The Ultimate Climb Koch and Crick’s strategy arose from careful study and imaginative contemplation of modern neuroscience. In the past decade, the larger neuroscience and philosophy-of-mind community has come to consider this strategy one of the most promising empirical approaches to unveiling consciousness. Koch must now try to fulfill that promise. Because he is looking at the big picture (if in a concentrated way), he must track, evaluate and account for every major finding in neuroscience. Most of his own research focuses on identifying particular nodes and links that form the neural pathways that filter and create particular visual percepts (the mental result of perceiving, distinct from the act of perceiving). His work often involves cutting-edge tools such as brain scans, electroencephalography and neuronal probes to study monkeys or people as they view objects, faces or perception tricks.
As these investigations tie specific conscious perceptions to particular neuronal activity, Koch must find ways to test those correlations by turning on and off the suspected neurons in animals and, eventually, humans. Such “switching” methods currently involve electrical stimulation or nerve freezing; future techniques may include prodding genes to temporarily halt transmissions from targeted neurons. Koch and others have made remarkable progress in all these areas in just the past five years. But this is unpredictable work, and the possibility of following the wrong trail haunts them all.
Koch appears energized by the challenge. Actually he seems energized by everything. At Pastis he easily lasts till midnight, fueled by sea bass and a bottle of Beaujolais until, postdessert, with a glass of Armagnac at hand, he relates how crushed he was when his kids left home for college a couple of years before.
“Oh it was terrible!” he says laughing, talking as fast as ever. (Koch does not use commas.) It provoked the classic midlife crisis in which of course I am supposed to get a sports car and drive off with a student.

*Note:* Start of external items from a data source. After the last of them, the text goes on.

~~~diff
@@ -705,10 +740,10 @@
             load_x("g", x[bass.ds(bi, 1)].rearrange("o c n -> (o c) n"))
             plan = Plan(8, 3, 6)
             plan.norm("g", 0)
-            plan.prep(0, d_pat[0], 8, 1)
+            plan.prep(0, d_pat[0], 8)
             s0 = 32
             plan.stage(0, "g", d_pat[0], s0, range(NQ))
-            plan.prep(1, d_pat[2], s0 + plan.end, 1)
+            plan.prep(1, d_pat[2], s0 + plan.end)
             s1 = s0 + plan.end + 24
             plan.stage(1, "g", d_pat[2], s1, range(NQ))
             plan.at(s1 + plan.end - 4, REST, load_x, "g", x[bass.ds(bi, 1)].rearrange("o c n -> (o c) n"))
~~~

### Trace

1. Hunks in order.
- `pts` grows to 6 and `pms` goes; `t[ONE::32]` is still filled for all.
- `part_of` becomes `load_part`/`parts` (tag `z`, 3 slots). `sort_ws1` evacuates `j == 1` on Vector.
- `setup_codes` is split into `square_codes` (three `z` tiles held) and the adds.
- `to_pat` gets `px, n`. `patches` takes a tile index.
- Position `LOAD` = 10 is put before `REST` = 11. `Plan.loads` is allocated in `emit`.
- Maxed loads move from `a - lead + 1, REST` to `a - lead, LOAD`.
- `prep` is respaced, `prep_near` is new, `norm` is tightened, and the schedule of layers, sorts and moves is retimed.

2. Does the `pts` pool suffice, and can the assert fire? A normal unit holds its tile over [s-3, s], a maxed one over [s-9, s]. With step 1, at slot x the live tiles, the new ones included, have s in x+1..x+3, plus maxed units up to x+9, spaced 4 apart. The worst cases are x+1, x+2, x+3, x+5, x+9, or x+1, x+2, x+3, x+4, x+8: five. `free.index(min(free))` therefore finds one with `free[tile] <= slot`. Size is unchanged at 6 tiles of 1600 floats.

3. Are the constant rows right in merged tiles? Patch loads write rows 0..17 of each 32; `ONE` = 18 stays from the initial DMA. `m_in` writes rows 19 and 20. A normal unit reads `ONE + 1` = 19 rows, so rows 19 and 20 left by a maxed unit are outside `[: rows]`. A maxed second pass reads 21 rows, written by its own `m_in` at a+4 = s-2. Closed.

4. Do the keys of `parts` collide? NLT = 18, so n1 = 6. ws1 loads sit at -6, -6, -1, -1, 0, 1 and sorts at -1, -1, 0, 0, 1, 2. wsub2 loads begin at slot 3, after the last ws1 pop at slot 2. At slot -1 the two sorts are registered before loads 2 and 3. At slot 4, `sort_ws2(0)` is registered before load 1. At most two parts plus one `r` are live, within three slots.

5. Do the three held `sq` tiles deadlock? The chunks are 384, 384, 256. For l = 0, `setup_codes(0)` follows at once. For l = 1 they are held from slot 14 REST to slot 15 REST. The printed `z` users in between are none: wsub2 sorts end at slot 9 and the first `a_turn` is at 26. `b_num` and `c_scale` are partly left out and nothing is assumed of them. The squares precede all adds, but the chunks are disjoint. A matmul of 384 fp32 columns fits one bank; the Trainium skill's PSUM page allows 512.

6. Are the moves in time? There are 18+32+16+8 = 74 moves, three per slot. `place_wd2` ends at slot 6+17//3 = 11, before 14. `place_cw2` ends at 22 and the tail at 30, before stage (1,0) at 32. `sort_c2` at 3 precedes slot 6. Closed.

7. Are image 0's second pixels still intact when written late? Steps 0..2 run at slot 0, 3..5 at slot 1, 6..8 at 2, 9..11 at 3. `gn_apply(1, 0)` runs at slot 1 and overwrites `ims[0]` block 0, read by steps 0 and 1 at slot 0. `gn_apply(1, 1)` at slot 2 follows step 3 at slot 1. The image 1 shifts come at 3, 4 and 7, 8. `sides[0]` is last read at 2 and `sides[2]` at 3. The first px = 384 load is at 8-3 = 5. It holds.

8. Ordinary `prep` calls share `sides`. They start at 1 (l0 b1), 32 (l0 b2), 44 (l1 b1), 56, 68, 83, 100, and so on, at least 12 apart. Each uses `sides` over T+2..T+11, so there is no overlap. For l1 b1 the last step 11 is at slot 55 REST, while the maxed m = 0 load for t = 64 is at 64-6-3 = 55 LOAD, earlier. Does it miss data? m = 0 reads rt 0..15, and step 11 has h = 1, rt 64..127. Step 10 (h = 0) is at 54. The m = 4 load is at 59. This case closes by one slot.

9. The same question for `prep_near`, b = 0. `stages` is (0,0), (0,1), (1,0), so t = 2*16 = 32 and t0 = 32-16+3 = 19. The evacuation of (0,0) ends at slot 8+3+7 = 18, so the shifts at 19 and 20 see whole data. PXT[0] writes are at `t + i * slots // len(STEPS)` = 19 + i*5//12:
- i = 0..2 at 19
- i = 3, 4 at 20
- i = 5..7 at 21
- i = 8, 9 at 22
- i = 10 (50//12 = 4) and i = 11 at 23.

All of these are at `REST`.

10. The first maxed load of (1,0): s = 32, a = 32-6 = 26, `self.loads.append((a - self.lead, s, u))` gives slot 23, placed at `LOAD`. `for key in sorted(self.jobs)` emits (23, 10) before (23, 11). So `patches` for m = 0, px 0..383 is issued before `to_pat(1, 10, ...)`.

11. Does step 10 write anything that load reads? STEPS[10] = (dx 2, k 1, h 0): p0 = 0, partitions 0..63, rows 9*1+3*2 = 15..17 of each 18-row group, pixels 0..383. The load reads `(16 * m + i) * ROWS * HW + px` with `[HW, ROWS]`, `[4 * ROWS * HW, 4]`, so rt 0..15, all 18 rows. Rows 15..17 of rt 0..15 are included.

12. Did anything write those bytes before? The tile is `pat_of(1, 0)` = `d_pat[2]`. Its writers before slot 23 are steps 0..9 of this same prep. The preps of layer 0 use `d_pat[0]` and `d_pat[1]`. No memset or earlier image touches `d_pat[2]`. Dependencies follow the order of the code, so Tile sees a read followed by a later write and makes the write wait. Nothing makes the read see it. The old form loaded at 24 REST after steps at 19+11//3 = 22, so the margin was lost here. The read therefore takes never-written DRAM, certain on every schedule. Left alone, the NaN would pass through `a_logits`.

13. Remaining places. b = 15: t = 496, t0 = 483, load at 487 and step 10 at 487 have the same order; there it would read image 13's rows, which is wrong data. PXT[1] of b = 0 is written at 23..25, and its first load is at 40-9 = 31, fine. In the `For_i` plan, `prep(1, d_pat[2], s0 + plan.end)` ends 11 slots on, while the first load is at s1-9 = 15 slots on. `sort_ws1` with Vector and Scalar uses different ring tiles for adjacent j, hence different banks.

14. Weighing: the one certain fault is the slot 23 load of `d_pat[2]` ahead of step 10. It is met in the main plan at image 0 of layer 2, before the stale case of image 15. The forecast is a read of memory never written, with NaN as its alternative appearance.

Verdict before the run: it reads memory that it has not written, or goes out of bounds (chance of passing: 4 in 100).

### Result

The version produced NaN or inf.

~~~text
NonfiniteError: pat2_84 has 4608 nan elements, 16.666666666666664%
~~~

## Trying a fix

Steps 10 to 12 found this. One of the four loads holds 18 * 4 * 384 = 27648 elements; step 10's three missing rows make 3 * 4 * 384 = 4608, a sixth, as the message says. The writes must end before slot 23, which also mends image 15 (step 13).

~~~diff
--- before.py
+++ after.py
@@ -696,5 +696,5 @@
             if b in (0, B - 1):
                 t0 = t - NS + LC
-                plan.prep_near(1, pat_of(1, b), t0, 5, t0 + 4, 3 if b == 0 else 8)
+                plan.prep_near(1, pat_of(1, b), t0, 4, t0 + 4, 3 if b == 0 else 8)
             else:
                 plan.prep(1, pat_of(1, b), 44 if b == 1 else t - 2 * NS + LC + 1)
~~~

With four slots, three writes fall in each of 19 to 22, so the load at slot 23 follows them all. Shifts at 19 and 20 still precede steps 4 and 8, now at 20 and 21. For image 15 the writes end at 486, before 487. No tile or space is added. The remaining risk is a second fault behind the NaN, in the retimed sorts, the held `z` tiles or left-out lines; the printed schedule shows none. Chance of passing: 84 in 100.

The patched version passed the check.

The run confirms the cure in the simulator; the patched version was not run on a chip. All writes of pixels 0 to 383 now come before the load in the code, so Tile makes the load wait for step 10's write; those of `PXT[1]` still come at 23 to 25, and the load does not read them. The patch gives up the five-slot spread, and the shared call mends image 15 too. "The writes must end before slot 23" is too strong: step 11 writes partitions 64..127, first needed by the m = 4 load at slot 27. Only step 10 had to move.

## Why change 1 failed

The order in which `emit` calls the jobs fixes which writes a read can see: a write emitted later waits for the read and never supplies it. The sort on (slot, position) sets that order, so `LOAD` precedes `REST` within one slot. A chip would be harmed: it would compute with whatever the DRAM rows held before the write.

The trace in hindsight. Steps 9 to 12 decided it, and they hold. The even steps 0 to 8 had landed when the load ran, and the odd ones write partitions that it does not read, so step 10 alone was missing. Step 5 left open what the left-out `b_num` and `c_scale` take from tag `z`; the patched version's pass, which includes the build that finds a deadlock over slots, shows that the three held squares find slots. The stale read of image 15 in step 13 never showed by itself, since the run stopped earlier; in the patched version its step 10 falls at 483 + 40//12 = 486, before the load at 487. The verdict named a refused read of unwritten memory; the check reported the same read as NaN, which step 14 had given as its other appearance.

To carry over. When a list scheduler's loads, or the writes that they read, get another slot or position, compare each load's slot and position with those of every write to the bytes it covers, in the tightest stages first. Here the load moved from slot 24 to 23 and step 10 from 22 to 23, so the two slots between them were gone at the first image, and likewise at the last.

But I didnt. My wife got a sports car. A Porsche. I got a new kitchen–new cabinets, range, black marble counters." He waves his hands along the appropriate planes to put cabinets and counters in place. “But it wasnt enough. The house is too quiet. Even with the three dogs. So I climb.”

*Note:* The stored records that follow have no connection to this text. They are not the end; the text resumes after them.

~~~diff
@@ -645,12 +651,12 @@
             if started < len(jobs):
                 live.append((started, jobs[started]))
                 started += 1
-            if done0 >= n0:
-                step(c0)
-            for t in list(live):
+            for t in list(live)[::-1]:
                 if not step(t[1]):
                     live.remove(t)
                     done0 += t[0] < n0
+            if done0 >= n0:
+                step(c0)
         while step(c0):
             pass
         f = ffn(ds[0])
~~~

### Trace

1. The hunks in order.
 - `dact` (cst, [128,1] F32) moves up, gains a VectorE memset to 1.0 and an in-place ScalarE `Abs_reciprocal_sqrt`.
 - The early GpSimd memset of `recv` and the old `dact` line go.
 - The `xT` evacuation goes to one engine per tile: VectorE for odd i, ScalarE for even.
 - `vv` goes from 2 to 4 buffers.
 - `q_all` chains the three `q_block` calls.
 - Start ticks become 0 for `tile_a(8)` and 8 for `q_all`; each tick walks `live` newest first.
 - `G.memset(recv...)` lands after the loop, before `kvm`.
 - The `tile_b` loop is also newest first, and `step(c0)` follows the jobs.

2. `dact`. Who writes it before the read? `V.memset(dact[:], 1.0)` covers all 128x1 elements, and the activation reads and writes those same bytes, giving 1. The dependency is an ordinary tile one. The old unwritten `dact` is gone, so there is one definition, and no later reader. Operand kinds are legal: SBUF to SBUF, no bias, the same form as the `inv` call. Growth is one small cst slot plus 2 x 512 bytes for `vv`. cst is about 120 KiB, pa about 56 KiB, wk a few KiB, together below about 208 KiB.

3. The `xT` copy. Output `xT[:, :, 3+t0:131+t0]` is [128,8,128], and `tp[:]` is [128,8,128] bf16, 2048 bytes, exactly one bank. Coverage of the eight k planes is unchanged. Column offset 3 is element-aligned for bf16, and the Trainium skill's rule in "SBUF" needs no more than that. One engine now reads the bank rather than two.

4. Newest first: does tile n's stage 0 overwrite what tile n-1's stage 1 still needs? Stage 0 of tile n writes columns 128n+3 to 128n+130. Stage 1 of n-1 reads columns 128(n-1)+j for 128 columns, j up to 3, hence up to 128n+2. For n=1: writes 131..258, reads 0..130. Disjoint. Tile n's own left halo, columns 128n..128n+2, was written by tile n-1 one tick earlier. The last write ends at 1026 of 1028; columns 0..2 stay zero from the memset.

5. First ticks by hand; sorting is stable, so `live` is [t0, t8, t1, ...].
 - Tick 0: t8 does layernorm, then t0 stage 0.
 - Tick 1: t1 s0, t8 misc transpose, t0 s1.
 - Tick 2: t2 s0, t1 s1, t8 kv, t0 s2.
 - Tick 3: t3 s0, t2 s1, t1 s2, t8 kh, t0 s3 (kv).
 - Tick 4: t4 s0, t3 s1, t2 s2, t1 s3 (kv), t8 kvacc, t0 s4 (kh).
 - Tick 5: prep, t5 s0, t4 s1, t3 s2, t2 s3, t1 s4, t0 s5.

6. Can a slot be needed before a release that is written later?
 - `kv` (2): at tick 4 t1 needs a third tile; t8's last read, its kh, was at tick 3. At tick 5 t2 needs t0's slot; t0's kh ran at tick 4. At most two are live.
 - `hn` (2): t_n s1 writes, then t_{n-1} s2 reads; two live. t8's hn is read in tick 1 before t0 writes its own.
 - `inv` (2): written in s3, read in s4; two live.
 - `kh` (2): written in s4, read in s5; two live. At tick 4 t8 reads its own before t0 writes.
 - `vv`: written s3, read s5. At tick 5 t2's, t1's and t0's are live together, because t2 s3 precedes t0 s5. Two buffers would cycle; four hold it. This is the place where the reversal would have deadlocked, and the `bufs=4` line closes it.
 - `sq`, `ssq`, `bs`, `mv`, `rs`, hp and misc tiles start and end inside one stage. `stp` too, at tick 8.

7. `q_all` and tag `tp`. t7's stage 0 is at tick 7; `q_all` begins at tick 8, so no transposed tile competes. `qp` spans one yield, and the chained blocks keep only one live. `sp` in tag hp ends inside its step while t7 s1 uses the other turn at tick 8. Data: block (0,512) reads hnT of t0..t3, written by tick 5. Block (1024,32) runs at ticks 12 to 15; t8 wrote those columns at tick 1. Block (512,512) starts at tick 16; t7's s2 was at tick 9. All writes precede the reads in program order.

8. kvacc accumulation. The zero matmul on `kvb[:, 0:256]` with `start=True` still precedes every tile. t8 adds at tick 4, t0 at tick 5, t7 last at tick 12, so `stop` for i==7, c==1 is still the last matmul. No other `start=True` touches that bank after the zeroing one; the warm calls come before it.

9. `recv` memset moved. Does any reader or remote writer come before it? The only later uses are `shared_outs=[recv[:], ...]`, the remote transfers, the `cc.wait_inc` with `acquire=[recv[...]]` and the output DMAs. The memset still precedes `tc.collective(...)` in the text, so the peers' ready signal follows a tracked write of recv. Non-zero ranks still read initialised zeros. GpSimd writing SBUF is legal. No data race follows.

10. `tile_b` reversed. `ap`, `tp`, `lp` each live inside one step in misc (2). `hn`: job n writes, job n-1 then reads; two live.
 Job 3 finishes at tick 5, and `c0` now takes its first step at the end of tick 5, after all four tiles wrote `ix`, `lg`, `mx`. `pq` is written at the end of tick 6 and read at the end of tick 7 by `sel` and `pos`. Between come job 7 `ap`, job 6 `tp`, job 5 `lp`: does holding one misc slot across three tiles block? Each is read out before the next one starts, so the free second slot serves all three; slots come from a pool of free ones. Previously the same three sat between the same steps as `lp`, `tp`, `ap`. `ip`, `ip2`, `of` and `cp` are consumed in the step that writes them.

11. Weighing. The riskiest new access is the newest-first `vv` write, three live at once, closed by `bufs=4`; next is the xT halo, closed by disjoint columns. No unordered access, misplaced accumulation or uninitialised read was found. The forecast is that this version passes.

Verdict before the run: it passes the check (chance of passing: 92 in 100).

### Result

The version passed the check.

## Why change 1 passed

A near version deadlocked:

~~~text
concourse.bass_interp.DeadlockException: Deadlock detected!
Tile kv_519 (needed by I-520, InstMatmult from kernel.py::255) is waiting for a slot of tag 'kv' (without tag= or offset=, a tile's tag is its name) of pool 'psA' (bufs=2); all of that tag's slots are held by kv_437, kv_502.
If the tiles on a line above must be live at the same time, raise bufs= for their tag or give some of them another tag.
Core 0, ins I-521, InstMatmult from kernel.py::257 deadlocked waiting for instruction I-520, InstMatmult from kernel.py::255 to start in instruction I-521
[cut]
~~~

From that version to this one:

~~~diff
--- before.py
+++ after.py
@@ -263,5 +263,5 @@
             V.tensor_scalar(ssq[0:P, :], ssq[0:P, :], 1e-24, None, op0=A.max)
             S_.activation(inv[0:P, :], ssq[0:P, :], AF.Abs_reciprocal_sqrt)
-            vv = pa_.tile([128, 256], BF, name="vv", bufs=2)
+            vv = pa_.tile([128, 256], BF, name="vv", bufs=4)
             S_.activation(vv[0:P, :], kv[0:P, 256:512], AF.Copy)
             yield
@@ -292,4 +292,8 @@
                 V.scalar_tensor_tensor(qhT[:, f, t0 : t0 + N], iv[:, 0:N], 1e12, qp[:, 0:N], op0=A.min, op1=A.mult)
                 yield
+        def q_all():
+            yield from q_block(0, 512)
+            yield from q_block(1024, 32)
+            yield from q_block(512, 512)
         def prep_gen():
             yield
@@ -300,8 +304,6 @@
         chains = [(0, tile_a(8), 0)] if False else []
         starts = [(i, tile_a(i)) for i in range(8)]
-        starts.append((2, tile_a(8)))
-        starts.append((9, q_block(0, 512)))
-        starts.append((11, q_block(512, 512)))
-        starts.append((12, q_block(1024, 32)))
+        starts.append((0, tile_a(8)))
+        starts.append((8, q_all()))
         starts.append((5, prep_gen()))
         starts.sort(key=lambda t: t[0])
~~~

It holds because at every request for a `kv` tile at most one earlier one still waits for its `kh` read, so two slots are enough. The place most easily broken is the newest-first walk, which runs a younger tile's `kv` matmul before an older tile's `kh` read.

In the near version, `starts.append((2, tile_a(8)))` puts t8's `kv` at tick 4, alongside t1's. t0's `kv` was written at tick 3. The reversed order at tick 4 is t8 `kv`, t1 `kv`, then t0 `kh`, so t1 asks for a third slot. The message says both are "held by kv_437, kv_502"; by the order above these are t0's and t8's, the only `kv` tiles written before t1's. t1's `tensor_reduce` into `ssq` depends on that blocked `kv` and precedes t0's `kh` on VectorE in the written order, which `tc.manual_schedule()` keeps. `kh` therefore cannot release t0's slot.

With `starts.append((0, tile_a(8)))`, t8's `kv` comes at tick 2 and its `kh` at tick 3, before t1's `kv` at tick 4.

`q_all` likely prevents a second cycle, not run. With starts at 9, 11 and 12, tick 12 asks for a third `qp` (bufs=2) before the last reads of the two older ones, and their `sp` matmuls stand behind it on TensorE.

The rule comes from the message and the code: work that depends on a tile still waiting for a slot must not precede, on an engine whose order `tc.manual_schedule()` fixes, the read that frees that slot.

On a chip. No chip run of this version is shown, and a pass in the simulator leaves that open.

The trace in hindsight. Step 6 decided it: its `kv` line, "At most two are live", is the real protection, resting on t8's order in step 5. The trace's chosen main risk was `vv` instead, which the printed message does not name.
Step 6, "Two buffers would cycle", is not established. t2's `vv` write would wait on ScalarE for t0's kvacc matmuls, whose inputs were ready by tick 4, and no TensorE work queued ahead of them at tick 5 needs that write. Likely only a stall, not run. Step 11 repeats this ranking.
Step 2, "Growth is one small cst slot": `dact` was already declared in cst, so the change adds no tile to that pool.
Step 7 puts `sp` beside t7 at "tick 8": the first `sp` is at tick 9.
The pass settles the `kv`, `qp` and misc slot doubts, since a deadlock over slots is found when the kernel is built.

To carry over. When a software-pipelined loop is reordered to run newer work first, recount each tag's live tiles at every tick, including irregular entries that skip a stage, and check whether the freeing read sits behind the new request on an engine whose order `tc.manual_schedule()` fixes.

A few minutes later we exit into a snowstorm. The wind smacks wet flakes into our faces. We are getting ready to part when I remember I have brought him a gift, a collection of mountaineering accounts by the British climbers Peter Boardman and Joe Tasker. He wants to see it immediately, so we huddle in a doorway and look at photographs of Boardman and Tasker in the Himalayas, exposed on the planet’s most austere heights: Changabang, Kanchenjunga, Gaurisankar.
“They’re dead now,” I tell him, “lost on Everest in 1982.”
“But still,” he says. He is entranced, shaking his head. “Look at this. It is Boardman and Tasker ascending the knife-edge ridge of Gaurisankar–an insane climb they somehow made and lived through. I mean, to do this–can you imagine? What a thing! I love it.” Koch is so delighted he punches me in the arm and lets out another cowboy yell. Then he heads off through the snow.